Buffett's bet on food
Tim Green (The Kraft Heinz Company): One of Berkshire Hathaway's biggest positions is its $22 billion stake in food giant Kraft Heinz, which formed from the merger of Kraft and Heinz in 2015. Buffett's love of strong brands is evident here. The company owns a stable of brands, including Oscar Mayer, Philadelphia, Planters, Maxwell House, and many more.
It's those very brands that have the market concerned. Shares of Kraft Heinz are hovering near their 52-week low, down nearly 30% over the past year. Most of Kraft Heinz's brands are not appealing to those looking for natural, organic, or premium options, and upstart brands are winning share as a result. In the ketchup market, for example, Unilever's Sir Kensington's brand is gaining ground. And Kraft Heinz lost the barbecue-sauce crown to Sweet Baby Ray's long ago.
Still, Kraft Heinz's stable of brands shouldn't be ignored. This is a company with $26 billion of annual revenue and operating margin in the ballpark of 25%. Kraft Heinz is supremely profitable, and it can make acquisitions and launch new brands to bolster its portfolio.
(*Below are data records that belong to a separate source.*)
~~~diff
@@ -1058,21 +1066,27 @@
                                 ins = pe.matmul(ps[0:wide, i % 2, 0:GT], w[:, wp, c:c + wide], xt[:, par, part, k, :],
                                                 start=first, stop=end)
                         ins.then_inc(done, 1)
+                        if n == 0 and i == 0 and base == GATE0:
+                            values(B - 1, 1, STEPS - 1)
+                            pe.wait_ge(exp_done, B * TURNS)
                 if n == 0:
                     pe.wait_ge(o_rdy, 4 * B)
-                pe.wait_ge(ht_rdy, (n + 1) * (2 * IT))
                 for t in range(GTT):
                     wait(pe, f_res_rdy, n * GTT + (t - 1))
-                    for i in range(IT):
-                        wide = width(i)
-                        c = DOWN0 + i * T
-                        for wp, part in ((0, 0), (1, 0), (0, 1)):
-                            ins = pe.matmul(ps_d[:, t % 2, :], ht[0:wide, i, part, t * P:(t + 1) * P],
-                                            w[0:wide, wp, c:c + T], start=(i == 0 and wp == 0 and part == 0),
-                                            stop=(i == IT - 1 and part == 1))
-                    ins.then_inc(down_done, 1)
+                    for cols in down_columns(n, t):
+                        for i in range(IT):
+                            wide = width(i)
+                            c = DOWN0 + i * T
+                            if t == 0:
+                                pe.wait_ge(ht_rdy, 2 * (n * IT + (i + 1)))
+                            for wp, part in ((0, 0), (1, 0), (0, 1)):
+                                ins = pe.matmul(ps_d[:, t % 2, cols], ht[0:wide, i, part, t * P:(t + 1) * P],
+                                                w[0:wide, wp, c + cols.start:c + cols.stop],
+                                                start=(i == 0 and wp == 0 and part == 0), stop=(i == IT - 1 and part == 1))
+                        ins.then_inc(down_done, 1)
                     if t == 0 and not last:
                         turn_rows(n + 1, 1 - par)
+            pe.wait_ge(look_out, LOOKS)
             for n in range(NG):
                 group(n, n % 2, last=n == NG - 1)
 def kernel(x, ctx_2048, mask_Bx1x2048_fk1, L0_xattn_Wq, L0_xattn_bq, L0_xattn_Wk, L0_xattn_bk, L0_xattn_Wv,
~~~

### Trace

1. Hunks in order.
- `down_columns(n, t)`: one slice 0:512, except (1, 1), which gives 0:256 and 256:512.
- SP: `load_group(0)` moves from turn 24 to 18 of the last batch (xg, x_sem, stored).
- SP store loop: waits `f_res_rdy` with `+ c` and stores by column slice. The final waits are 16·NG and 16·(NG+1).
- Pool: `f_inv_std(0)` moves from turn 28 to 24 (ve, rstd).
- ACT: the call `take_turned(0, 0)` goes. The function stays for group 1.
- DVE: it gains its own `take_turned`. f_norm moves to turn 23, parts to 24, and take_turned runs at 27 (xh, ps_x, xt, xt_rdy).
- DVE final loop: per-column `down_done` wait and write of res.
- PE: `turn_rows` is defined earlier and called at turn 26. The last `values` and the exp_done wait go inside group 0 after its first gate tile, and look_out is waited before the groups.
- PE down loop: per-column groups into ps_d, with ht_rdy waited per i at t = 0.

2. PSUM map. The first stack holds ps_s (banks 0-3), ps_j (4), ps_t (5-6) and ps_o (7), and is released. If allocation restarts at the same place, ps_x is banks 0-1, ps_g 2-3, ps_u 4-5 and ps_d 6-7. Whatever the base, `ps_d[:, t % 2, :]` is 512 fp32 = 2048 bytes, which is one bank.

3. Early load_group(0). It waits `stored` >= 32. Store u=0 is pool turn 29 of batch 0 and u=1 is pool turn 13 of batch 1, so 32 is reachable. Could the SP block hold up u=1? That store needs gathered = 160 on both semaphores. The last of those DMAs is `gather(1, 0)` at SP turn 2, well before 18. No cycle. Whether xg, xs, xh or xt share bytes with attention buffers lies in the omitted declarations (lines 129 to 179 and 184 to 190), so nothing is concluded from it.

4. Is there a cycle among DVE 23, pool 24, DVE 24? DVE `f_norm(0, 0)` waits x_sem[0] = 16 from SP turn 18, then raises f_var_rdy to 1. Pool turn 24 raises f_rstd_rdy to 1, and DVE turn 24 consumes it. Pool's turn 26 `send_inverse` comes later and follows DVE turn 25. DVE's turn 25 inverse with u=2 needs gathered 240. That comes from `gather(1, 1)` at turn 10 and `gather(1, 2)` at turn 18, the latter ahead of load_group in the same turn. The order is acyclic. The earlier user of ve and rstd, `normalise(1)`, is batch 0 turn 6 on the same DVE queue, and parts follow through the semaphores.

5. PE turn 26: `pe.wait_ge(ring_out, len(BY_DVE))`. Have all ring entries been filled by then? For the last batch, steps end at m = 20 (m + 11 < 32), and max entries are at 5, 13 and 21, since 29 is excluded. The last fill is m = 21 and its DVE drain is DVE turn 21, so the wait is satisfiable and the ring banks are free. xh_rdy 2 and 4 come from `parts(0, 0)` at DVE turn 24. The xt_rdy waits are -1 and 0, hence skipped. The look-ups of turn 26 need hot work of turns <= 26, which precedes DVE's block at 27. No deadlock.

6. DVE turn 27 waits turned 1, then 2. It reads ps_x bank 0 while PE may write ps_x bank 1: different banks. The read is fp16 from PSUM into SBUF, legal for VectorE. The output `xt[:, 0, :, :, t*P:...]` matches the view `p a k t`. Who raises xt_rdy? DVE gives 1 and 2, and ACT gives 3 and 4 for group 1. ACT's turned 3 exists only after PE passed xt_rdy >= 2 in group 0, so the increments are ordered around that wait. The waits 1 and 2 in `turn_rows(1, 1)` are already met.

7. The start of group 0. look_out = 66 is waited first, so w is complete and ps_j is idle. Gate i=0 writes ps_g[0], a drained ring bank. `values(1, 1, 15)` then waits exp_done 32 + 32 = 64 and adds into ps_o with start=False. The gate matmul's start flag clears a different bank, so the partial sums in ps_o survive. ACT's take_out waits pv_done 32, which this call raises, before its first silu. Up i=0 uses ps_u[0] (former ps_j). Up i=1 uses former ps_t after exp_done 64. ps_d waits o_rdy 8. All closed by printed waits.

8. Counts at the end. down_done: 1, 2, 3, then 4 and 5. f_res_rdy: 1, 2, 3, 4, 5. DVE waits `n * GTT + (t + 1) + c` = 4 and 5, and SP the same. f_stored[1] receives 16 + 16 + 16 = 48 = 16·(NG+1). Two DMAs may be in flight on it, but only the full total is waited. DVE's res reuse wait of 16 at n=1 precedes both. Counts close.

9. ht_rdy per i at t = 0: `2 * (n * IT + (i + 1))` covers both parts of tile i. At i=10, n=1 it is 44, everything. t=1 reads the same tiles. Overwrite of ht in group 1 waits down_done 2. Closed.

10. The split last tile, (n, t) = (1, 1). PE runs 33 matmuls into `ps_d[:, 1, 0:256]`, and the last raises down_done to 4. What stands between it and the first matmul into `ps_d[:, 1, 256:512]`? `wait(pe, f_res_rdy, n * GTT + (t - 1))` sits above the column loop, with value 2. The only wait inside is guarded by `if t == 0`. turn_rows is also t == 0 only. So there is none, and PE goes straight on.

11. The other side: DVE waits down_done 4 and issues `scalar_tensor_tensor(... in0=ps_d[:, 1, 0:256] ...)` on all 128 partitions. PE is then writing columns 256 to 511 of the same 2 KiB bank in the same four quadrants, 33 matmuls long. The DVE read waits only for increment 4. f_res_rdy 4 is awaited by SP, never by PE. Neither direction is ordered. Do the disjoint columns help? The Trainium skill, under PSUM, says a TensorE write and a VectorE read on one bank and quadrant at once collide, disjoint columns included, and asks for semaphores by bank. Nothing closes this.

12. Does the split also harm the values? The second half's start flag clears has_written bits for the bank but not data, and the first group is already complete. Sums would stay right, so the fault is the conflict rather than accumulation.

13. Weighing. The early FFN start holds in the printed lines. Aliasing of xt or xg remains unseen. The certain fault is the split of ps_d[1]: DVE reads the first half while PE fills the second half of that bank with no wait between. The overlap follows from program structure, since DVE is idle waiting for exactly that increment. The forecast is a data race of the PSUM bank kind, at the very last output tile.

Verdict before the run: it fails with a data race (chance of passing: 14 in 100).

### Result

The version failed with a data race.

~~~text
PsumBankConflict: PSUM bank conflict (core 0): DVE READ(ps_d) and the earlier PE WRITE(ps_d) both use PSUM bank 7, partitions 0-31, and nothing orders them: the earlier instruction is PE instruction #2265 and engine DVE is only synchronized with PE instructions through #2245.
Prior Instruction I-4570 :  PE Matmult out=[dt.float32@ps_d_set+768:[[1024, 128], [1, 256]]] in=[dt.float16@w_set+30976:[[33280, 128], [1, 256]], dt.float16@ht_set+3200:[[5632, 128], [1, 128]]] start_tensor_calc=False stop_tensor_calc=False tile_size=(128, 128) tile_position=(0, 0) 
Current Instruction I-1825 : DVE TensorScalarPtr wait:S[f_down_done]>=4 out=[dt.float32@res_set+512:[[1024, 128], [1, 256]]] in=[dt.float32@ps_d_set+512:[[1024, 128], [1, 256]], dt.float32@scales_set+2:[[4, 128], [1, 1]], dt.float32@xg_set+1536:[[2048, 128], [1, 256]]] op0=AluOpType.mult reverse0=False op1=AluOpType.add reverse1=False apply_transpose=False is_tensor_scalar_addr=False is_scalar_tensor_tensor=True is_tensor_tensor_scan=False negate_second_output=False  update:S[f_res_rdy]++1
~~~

The stock also yields about 3.7%, giving patient investors a nice quarterly payday as they wait for the company to return to meaningful growth.
Kraft Heinz has some work to do as it battles upstart brands, but Buffett's massive stake should give investors some confidence in the company.
Despite the recent sale, Buffett still loves this refining stock
Matt DiLallo (Phillips 66): Last month, oil refining giant Phillips 66 announced that it had agreed to buy back $3.3 billion of its stock. The seller was none other than Warren Buffett's Berkshire Hathaway.
While some might think this sale suggests he no longer believes in the company's future, that's not the case at all. Instead, Buffett said that "this transaction was solely motivated by our desire to eliminate the regulatory requirements that come with ownership levels above 10%" and added, "We remain one of Phillips 66's largest shareholders and plan to continue to hold the stock for the long term." In fact, Berkshire currently holds 9.8% of Phillips 66's outstanding shares, making it a top-10 holding. http://investor.phillips66.com/financial-information/news-releases/news-release-details/2018/Phillips-66-and-Berkshire-Hathaway-Announce-Share-Repurchase-Agreement/default.aspx and https://www.cnbc.com/berkshire-hathaway-portfolio/
The reason Buffett plans to continue holding for the long term is that "Phillips 66 is a great company with a diversified downstream portfolio and a strong management team." That diversification sets the company apart from its refining peers because, in addition to operating a leading refining business, Phillips 66 holds a stake in a large chemicals joint venture and controls a fast-growing energy midstream business. These entities enhance the stability of the company's cash flow, giving it the money to invest in growth projects and return billions of dollars to investors each year through share repurchases and a growing dividend. That shareholder-focused strategy has paid off for Phillips 66, which has generated a total return of nearly 250% since going public in 2012, versus just 125% from the S&P 500. Given the large stake he still holds, Buffett believes Phillips 66 can continue outperforming, which is what makes it an excellent stock for his fans.